Cape Town from Table Mountain

How I ended up in Cape Town is both a mystery and obvious. In basic terms, I spent a few weeks planning, gave a paycheck to Expedia and then got on a plane. Mysteriously, I didn’t ever mean to travel to South Africa, at least not now. But I had a dream and in that dream I saw what I believed to be South Africa, near Cape Town. I still believe that. And then I called Joan, my college friend and frequent travel partner, and asked her to think about a trip to southern tip of Africa – we’ll see animals and oceans, I said.
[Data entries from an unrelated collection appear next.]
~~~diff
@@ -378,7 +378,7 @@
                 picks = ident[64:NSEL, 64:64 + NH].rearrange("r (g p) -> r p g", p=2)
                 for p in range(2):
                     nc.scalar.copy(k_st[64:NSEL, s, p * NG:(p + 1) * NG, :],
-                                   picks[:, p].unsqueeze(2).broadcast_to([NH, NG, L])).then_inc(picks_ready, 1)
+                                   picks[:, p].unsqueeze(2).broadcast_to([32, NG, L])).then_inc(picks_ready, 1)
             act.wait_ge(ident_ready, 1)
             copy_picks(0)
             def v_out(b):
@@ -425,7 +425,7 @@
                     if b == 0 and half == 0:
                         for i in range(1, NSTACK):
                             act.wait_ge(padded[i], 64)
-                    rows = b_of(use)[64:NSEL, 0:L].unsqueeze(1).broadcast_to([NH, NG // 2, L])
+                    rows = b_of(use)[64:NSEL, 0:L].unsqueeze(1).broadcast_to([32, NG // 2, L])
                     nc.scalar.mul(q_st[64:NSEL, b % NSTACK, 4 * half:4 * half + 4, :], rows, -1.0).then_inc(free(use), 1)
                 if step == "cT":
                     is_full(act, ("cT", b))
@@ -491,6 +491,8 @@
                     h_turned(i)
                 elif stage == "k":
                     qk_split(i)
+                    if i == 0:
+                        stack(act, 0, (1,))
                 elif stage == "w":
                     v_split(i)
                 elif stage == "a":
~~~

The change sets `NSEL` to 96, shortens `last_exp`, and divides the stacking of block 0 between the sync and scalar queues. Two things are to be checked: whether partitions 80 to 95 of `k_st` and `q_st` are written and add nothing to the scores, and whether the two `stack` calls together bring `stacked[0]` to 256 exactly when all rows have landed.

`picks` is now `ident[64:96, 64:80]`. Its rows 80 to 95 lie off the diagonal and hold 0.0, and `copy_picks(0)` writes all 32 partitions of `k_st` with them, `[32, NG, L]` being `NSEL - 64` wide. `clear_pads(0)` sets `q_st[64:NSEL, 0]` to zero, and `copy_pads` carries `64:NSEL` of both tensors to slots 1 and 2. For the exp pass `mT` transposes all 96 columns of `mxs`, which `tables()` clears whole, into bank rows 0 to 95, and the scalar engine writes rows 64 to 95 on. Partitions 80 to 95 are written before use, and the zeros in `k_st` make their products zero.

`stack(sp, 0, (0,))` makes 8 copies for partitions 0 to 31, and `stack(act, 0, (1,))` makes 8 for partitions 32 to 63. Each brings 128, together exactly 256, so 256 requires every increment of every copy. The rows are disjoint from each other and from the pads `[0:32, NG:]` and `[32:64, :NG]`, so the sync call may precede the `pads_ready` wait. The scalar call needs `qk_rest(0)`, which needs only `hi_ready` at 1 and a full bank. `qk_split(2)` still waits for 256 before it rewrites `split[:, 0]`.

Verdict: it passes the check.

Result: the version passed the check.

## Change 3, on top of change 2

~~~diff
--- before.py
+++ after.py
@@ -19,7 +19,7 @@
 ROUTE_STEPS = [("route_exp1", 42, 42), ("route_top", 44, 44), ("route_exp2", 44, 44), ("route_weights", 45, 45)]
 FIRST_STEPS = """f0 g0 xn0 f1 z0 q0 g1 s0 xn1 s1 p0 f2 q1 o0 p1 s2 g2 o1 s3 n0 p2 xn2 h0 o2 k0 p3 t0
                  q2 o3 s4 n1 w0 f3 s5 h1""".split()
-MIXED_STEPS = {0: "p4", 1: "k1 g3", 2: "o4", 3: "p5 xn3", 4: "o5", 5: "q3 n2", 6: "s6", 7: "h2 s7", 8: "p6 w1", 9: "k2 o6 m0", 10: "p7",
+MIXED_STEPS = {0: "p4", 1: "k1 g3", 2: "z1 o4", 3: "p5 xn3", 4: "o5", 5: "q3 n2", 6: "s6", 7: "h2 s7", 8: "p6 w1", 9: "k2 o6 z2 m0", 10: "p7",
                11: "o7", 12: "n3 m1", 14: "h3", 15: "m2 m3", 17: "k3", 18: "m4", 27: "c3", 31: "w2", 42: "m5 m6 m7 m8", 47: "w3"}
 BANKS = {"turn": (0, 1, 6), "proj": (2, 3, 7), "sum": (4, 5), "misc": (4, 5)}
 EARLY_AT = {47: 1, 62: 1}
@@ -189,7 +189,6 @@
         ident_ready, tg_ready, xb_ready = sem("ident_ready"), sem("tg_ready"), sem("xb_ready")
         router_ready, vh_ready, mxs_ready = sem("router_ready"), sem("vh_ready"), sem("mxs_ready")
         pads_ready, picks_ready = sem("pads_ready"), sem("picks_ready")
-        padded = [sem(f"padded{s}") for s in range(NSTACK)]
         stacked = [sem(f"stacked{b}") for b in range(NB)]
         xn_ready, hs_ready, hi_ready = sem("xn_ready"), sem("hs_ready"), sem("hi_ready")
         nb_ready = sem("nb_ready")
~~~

She said she was supposed to be paying off student loans this year….but, sure, why not! This is why I love her and also why we travel so well together.

giraffe

Giraffe’s on the airstrip at Arathusa

We planned and discussed and planned some more, and then we got on the plane to the city that I never knew I wanted to see but that I cannot imagine not knowing. We did see oceans and animals, and sheer cliffs for roadways, and warthogs on runways, and ostriches sunning themselves on blustery beaches at the south-westernmost point of the African continent. We saw it all, and we saw nothing – only a glimmer of the mirage that is one of the most profound places on our planet. Like a view through a skylight, what I could see was only one window into a vast space, but it was still magnificent.